Doctor Harrison, the district presenter, explained the district’s approach to middle‑grade electives and pathway alignment during the Sept. 23 board meeting.
“I'm thankful for the opportunity to give you some insight and window into our middle school electives and pathways,” Doctor Harrison said, outlining courses and plans at Torch Middle School, Edgewood Academy and Don Julian Elementary.
Harrison described the district’s model: students at the three sites are “cored” for core instruction (fewer teachers covering multiple subjects) and access electives and PE outside that core. Torch, the single 6–8 middle school, offers single‑subject music and high‑school credit Spanish, standalone esports and engineering electives, and a new elective “wheel” that cycles through art, financial literacy, health and nutrition and computer systems. Edgewood and Don Julian—both TK–8—use wheels that include esports, financial literacy and music; Don Julian recently added a middle‑school music section and the district is exploring a split position funded by Prop 28 that would serve Don Julian and the high school.
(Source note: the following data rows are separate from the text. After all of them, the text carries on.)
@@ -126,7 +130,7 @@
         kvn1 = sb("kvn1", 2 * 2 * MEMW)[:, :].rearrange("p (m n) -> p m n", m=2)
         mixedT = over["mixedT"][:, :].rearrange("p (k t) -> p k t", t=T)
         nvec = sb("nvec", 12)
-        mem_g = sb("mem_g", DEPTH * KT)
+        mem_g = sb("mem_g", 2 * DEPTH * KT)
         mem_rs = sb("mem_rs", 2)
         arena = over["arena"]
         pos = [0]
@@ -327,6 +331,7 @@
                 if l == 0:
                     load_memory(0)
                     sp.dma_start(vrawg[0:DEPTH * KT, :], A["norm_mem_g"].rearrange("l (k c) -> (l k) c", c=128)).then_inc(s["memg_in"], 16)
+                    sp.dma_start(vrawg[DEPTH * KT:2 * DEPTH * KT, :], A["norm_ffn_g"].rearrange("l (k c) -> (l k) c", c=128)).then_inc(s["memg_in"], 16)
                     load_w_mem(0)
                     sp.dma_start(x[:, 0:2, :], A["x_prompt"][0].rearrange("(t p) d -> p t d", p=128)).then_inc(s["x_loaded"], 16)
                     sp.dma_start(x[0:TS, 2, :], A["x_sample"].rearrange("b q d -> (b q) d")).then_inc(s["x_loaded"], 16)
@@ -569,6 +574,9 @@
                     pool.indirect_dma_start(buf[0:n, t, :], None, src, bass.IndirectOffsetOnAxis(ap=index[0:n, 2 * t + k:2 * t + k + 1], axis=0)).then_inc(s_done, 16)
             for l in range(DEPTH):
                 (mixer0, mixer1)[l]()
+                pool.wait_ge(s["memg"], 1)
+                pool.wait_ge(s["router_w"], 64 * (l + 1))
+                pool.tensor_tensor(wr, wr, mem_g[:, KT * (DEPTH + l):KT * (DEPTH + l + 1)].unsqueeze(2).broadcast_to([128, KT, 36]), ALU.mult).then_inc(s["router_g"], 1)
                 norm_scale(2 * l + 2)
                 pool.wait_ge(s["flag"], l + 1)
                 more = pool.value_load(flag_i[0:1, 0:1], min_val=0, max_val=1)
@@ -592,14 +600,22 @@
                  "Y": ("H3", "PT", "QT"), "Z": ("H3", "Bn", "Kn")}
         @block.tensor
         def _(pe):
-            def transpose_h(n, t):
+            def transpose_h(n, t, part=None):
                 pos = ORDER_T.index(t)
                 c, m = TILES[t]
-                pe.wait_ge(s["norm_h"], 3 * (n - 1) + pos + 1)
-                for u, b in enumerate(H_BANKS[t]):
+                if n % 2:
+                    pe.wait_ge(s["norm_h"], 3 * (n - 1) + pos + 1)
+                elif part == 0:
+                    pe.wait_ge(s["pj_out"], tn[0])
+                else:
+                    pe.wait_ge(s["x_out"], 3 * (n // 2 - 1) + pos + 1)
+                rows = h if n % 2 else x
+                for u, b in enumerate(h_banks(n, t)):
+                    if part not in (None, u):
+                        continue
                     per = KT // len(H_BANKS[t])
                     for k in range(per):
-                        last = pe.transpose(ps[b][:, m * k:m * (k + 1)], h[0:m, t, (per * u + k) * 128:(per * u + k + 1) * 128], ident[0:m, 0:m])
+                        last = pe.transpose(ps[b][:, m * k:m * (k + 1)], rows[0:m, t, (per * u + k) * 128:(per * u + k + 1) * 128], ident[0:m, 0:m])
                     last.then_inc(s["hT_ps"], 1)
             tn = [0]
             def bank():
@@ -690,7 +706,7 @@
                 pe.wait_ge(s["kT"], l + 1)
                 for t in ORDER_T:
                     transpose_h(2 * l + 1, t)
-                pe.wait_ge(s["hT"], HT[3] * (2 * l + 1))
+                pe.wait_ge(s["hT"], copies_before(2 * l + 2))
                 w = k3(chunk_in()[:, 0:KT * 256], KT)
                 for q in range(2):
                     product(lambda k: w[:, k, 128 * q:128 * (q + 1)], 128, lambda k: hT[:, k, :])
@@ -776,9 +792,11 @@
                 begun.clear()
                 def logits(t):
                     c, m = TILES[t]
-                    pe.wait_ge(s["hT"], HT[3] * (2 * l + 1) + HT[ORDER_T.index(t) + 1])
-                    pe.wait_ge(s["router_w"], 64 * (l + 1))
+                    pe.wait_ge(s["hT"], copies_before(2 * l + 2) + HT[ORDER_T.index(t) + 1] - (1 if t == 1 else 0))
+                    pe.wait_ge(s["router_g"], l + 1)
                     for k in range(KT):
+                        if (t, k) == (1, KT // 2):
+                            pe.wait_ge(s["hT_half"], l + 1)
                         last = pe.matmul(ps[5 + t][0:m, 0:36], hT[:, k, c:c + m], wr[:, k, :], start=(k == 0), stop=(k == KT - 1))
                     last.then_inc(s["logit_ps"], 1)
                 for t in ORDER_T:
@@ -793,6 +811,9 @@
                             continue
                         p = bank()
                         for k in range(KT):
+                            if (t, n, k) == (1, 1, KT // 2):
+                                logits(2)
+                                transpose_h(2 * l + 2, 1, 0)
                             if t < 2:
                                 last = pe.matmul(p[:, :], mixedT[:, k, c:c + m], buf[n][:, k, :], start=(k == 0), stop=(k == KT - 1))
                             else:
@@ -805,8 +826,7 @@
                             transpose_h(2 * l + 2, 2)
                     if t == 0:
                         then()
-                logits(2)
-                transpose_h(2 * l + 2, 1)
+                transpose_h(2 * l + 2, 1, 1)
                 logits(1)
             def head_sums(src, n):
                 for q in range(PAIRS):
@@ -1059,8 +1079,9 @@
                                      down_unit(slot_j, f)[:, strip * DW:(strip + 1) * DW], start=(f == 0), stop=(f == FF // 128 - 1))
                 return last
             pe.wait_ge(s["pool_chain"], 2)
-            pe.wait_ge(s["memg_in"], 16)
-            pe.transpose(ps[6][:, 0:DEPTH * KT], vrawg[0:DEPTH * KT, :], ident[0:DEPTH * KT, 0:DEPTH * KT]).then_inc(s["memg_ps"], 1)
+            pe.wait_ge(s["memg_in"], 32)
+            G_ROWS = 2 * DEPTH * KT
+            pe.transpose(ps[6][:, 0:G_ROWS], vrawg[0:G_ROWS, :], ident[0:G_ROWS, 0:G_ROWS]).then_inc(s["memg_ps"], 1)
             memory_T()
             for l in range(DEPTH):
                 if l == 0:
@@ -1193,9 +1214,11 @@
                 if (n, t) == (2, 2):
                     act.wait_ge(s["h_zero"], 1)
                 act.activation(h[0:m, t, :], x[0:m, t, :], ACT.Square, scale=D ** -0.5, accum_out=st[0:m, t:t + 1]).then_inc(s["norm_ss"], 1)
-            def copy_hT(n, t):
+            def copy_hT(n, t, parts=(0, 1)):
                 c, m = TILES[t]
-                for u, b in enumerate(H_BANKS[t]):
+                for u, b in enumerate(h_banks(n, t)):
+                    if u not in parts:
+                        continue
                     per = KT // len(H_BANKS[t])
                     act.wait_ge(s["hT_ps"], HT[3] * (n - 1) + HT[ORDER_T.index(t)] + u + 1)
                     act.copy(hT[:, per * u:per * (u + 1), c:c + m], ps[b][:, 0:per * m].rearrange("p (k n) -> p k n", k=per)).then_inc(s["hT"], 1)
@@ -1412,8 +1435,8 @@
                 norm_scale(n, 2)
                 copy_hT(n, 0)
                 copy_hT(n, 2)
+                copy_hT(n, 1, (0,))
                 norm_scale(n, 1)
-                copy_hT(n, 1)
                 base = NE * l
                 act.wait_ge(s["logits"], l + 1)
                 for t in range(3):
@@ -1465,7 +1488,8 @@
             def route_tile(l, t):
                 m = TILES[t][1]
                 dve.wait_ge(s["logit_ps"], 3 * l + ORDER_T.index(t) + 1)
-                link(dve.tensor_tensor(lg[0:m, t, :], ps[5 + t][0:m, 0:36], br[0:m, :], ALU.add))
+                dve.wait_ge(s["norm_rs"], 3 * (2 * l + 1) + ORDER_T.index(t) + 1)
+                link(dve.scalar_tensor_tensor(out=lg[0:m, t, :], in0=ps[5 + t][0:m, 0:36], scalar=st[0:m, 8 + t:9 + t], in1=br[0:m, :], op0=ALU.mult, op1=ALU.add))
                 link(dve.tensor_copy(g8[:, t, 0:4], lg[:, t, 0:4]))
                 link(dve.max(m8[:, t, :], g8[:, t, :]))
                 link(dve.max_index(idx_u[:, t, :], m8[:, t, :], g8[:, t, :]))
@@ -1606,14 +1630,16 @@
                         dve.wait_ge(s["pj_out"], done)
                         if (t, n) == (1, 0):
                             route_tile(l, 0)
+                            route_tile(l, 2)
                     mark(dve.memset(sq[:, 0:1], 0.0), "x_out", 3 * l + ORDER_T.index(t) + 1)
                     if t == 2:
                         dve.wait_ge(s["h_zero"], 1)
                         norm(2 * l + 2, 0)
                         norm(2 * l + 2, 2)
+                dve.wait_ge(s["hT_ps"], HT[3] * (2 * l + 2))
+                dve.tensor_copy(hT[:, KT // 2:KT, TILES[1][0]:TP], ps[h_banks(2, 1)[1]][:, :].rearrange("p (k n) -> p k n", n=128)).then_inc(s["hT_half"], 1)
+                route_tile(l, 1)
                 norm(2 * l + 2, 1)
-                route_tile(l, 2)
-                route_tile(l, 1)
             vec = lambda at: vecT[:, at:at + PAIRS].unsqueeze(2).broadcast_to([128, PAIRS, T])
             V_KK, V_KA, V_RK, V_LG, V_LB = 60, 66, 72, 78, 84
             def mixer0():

Harrison also reported districtwide enrichment and after‑school offerings: esports at all three sites, 3‑D printing and design clubs, and athletics organized with Think Together, including team travel, coaches and uniforms. He described planned pilots and expansions: an AI‑assisted coding program to help students learn to code and build games; more tailored CTE curriculum for wheels; and outreach to Greater Scouts of Los Angeles to create scouting troops at sites.
Board members praised the expansion of music at Don Julian and the focus on aligning middle school electives with high‑school pathways. Several board members said they will follow up on the “wheel” model and the piloting of AI coding and other CTE options.
No formal board action was required; staff said they will return with staffing proposals and any necessary funding requests for positions or pilots.